A much more foolish God.
As a shapeshifter, he felt comfortable in most forms. Man, woman, child, horse, cat, wolf, bird, fish, it did not matter to him. He was Loki and he was what he was... whatever that might be at the time. Being in the form of a child was hardly shocking. He had wanted to fit into the tunnel, and he had shrunk himself to fit into it. Some part of him had recognized the playground, even in the rain, and he had likely honed in on that thought.
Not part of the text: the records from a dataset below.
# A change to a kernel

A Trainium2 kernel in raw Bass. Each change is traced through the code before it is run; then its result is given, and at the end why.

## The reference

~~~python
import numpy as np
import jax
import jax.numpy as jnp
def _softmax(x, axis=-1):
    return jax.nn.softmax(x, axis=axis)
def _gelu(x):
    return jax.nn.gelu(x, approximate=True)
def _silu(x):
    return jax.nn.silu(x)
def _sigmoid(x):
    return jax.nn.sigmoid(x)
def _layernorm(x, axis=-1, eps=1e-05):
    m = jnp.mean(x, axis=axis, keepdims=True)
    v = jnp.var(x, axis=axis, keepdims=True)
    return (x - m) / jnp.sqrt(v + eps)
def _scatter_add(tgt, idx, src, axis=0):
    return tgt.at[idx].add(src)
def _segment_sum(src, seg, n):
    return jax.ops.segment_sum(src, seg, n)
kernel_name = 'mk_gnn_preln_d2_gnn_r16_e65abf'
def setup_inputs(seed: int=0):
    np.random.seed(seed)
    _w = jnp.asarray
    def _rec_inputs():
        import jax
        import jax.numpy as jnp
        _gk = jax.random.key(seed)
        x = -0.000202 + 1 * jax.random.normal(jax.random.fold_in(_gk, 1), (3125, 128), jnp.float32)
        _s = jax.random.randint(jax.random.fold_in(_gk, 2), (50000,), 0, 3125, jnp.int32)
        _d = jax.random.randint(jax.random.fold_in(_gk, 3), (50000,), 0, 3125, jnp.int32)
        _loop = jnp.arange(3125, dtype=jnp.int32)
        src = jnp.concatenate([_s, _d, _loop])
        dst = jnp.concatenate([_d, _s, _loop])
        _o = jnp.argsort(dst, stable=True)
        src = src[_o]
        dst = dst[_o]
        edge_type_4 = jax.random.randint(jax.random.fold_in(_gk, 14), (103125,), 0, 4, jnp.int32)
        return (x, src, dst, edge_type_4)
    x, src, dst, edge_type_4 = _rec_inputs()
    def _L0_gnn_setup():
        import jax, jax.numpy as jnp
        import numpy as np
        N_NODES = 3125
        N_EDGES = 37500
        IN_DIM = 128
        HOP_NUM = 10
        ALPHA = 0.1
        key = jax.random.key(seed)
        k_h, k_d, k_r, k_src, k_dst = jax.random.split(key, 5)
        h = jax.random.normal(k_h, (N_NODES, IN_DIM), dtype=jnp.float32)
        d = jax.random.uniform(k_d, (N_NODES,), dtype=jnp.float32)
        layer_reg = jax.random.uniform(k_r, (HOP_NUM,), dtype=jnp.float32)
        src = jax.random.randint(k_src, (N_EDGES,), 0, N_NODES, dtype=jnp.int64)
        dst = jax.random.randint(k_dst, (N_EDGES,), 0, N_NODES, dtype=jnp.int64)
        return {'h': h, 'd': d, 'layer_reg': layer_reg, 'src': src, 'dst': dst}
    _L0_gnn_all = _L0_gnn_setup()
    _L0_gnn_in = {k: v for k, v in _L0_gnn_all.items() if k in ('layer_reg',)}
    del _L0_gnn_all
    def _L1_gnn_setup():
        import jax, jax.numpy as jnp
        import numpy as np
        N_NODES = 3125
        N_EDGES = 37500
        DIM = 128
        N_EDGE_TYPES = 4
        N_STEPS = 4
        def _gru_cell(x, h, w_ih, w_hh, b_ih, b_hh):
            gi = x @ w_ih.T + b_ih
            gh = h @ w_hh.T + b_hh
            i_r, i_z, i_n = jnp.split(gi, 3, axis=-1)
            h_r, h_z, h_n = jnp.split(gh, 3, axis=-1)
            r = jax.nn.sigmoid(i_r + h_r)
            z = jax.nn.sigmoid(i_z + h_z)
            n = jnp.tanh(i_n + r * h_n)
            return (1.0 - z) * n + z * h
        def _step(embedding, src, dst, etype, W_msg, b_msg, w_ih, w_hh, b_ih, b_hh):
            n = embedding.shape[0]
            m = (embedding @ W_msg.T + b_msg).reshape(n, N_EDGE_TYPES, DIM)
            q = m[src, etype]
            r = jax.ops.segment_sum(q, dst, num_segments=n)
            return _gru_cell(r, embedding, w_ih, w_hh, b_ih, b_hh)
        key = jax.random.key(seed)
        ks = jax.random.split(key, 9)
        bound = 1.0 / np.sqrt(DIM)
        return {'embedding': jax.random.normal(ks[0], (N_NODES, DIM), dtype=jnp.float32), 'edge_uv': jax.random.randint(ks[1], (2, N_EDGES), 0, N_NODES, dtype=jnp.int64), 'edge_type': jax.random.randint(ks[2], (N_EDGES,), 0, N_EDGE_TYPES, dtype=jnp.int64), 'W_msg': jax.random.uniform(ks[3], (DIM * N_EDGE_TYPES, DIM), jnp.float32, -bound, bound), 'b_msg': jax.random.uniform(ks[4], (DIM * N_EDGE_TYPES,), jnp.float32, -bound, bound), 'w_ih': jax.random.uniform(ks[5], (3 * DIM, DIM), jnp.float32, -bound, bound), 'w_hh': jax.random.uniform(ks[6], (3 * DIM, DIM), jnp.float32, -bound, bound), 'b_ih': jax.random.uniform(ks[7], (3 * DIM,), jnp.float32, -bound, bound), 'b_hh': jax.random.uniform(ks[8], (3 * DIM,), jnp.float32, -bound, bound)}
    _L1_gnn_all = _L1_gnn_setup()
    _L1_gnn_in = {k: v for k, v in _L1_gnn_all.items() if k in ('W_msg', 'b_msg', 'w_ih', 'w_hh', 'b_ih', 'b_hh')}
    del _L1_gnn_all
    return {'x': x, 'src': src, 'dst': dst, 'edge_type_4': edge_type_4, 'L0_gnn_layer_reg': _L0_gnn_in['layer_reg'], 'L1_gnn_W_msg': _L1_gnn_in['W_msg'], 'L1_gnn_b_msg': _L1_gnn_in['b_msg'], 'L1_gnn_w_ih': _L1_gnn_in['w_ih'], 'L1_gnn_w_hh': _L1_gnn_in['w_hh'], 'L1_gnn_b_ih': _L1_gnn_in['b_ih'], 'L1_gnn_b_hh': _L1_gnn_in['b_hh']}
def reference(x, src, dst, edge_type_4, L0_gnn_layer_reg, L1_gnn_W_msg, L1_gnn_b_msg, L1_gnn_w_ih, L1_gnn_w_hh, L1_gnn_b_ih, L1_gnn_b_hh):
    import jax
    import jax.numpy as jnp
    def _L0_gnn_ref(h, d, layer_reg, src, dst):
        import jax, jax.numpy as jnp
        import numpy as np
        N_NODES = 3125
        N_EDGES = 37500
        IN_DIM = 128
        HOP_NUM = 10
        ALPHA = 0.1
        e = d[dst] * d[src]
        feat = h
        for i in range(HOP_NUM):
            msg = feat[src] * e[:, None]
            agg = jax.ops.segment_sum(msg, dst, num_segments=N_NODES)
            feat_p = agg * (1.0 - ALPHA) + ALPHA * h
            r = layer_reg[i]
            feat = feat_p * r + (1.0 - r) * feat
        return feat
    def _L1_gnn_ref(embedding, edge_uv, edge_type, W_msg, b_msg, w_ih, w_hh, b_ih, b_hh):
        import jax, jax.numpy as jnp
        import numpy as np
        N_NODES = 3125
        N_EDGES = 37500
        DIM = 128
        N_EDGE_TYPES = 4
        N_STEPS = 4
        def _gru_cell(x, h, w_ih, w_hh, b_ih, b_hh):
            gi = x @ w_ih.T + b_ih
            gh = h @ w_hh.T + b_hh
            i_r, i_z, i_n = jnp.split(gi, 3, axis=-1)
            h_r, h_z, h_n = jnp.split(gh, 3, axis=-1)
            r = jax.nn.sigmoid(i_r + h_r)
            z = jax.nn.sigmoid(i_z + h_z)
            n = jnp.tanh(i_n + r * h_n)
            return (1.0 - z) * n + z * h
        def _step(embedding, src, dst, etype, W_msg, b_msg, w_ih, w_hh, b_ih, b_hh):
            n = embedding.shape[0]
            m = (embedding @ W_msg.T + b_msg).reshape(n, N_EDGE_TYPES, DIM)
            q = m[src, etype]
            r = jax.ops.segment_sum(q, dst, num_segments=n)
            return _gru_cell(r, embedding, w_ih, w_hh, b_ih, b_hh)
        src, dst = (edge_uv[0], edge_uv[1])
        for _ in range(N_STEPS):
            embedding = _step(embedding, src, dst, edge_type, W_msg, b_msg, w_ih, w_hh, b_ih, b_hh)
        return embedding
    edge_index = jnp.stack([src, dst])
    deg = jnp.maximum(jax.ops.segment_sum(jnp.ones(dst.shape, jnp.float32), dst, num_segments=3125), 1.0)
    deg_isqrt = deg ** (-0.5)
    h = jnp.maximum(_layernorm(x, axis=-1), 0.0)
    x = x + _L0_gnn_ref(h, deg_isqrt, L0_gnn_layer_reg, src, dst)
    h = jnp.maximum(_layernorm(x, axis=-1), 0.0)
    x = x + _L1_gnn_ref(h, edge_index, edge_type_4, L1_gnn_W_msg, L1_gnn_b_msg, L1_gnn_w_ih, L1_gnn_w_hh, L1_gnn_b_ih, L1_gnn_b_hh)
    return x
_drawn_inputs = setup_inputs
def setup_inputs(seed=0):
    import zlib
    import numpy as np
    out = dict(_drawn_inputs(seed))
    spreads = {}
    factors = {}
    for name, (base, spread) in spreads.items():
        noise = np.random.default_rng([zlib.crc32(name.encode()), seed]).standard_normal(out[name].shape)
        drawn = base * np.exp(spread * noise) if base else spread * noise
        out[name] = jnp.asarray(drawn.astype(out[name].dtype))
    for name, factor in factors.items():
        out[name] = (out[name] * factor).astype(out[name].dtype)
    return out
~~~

The officer was speaking into a device, obviously one of the ones used for communication and he was calling for an ambulance. He knew what that was; a Midgardian healing vehicle. The chaos he had caused in his last encounter with The Avengers had required a great deal of them.
"Kiddo? Can you tell me what you are doing in there?" The man had stopped using his communication device and was looking back at him, pulling off his coat. Loki said nothing for a long moment, eyes guarded as he kept himself curled up. He was soaked still, and he supposed he should be cold. But the temperature did not affect him. It never had and it never would. He thought he should attempt a shiver for acting, but he was too drained to put in the effort.
"Sleeping." He finally said after a moment, his voice sounding childlike and very small. "I was sleeping."
"Sorry to wake you, son." The man was saying softly, reaching out. His face was calm enough, but there was such worry etched into the lines on his face. Humans were so, so easy to read. "Can you tell me your name, kiddo?"
Loki. His name was Loki. A God of Lies, of Mischief. A King without a Throne or Kingdom, a Jotun, a runt, a trickster, a silvertongue, a dagger... so many, many titles. For the moment, he was about to open his mouth, to speak the truth for once. The face of this parasite when he heard it, when he saw the truth. That the innocent, fragile, hurt little child before him was the same one who had murdered, without a care in the world, all of his co-workers, friends, family….
A thought occurred to him, though, before the words could escape his lips. A delightful, magnificent, rather brilliant little thought.
His magic was drained completely and it would take some time for it to return. Whatever he had used to transform into this, it was the last of his reserves. He was effectively trapped in this form for however long it took to regain his strength. But he was a child. Humans, he knew, protected their human offspring with a violent passion. Few things could stir protective instincts like a child in danger, and he was currently that child. A child of but four years of age, he guessed, with large green eyes. Sparkling and innocent and so very, very pleading.
He was on the run, from both the Chitauri and from Asgard. They were expecting to find a weakened, helpless God of Lies. They would not find a helpless little child, hiding in human protection.
The idea was dissatisfying, truly, but he lacked any other option other option. A child of his age wandering around would be noticed. He was naked and injured; a grave combination that would be picked up on almost immediately. He was defenseless from any that might try to harm him. He needed to hide, and he needed someone to keep him safe. Humans, though selfish and revolting, could provide him with some level of protection.
Think of it like a servant, God of Lies. Think of it as playacting. You are their King. It is their job to protect their King.
Green eyes flicked to the inside of the play tunnel, to the childish words written there.
"Lucas." He said, pulling his tiny knees to his tiny chest and wrapping his tiny arms about them. "My name is Lucas."
Icelandic Translation:
'Bara heppni mína að ég ætti að enda á stað sem hatar mig'
'Just my luck that I should end in a place that hates me.'
Translations provided by Google Translate and may contain inaccuracies.